Dems Fear Massive Wisconsin Cash Drain

by | Feb 2, 2012 | Labor Relations Ink

Democrat strategists are handwringing over the money Big Labor continues to dump in Wisconsin.  Public sector unions alone spent at least $15M on the ground last year collecting signatures to recall Governor Scott Walker and tens of millions more went to ad buys.  Unions also targeted six Republican congressmen for recall who supported the governor’s budget agenda, generating a flood of political dollars into a state that rarely sees that level spending even in a presidential election year. After nine months gathering signatures, organizers may have to push for another six months to get to the actual Walker recall election date, probably in late June.  Unions will need far more staff on the ground in Wisconsin until then, burning through even more dues dollars in their attempt to punish Union Enemy No. 1.  However all that expensive shoe leather will have negligible impact on the presidential election at least three months down the road.
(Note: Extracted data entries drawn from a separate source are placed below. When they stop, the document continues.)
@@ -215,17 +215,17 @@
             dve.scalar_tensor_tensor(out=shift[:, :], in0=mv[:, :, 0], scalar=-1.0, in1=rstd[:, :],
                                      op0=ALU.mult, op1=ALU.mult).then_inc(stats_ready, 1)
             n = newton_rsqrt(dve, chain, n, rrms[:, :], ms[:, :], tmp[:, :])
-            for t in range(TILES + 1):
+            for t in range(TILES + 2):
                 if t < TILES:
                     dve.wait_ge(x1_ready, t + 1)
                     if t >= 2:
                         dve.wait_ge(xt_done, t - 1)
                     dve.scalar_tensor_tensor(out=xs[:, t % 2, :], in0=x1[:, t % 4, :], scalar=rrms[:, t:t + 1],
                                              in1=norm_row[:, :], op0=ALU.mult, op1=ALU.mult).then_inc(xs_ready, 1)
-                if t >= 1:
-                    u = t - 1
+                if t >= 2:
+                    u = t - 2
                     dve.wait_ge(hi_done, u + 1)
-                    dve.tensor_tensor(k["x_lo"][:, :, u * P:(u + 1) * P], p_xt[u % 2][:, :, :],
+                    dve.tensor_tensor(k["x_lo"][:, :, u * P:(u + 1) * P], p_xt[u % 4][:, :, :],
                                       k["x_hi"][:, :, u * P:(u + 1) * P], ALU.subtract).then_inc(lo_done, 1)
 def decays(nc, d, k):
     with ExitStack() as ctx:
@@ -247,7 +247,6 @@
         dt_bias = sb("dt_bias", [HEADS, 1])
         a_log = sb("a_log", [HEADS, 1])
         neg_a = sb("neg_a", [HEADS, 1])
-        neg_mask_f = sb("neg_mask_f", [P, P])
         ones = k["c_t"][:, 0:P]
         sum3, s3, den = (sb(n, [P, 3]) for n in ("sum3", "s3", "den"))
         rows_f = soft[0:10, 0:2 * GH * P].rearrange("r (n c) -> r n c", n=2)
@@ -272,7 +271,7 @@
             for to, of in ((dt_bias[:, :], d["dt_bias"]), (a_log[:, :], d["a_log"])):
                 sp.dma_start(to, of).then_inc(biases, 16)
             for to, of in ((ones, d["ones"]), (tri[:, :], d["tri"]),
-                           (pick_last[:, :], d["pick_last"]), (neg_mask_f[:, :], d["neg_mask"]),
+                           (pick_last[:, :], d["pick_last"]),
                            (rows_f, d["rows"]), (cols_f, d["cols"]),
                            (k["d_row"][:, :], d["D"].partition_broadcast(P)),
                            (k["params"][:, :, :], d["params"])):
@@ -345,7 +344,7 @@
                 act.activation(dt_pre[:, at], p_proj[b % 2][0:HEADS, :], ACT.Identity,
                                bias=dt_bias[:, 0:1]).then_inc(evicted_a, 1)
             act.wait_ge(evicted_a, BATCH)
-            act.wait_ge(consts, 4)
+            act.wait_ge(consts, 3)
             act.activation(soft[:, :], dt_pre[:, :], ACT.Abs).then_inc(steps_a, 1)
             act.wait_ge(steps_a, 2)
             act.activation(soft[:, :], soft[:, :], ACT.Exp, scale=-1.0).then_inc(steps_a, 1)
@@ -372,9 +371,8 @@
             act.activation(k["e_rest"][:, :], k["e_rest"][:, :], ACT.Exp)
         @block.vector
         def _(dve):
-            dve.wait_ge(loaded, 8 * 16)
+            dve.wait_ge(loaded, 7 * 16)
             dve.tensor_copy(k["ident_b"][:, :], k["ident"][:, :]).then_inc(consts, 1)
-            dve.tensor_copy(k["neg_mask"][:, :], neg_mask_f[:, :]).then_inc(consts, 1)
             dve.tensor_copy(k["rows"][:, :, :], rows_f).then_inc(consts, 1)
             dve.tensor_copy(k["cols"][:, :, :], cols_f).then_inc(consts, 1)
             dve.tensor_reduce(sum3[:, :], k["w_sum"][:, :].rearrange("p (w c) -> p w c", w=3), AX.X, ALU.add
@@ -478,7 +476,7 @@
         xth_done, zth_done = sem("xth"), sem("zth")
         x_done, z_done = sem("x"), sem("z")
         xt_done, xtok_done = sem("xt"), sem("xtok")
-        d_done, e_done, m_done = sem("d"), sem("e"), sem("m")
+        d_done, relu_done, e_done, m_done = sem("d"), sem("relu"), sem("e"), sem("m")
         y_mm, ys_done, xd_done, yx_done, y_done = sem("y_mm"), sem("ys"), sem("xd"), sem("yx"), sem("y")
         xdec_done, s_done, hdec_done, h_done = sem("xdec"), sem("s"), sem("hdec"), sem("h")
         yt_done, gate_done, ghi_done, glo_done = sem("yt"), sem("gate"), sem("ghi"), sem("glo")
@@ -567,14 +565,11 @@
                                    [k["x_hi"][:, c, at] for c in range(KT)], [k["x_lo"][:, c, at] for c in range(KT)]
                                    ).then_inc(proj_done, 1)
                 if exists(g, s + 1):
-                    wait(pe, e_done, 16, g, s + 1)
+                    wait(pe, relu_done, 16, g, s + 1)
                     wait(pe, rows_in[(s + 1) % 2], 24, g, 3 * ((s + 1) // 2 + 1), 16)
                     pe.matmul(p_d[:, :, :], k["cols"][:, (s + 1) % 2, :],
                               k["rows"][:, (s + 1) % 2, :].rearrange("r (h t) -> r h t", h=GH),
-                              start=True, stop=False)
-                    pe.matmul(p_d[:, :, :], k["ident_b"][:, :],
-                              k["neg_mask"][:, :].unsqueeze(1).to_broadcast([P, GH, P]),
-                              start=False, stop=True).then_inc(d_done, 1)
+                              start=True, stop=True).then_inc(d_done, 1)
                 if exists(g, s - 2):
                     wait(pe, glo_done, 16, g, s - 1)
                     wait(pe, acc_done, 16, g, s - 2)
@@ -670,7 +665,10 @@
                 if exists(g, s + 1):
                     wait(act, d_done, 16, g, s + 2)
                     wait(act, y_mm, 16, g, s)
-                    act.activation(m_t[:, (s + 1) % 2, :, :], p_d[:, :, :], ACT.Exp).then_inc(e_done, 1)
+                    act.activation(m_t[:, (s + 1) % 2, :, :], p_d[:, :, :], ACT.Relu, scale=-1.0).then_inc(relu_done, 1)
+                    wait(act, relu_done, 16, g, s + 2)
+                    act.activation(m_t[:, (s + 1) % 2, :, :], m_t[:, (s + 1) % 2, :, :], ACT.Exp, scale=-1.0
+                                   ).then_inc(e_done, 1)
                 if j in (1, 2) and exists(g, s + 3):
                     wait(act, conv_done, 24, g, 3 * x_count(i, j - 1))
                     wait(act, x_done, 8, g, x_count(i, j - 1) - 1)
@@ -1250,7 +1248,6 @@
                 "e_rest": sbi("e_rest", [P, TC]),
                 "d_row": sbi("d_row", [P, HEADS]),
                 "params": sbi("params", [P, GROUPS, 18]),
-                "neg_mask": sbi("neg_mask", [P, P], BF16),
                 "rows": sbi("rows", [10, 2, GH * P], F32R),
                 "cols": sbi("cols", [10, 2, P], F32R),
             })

And according to the most recent polling available, Walker continues to lead his closest potential Democrat rival by 6 percentage points, hardly the ringing condemnation by the Wisconsin electorate that unions have claimed.  This doomsday scenario is keeping top Obama strategists awake at night – up to a tenth of union soft money is spent not reelecting the President but confirming the popularity of Walker’s policies. “Some were asking us whether we could wait until after the election, but we can’t. This is too big a deal,” said one labor official.   Labor is also looking to invest heavily in roughing up Indiana Republicans who dared to support Right to Work legislation.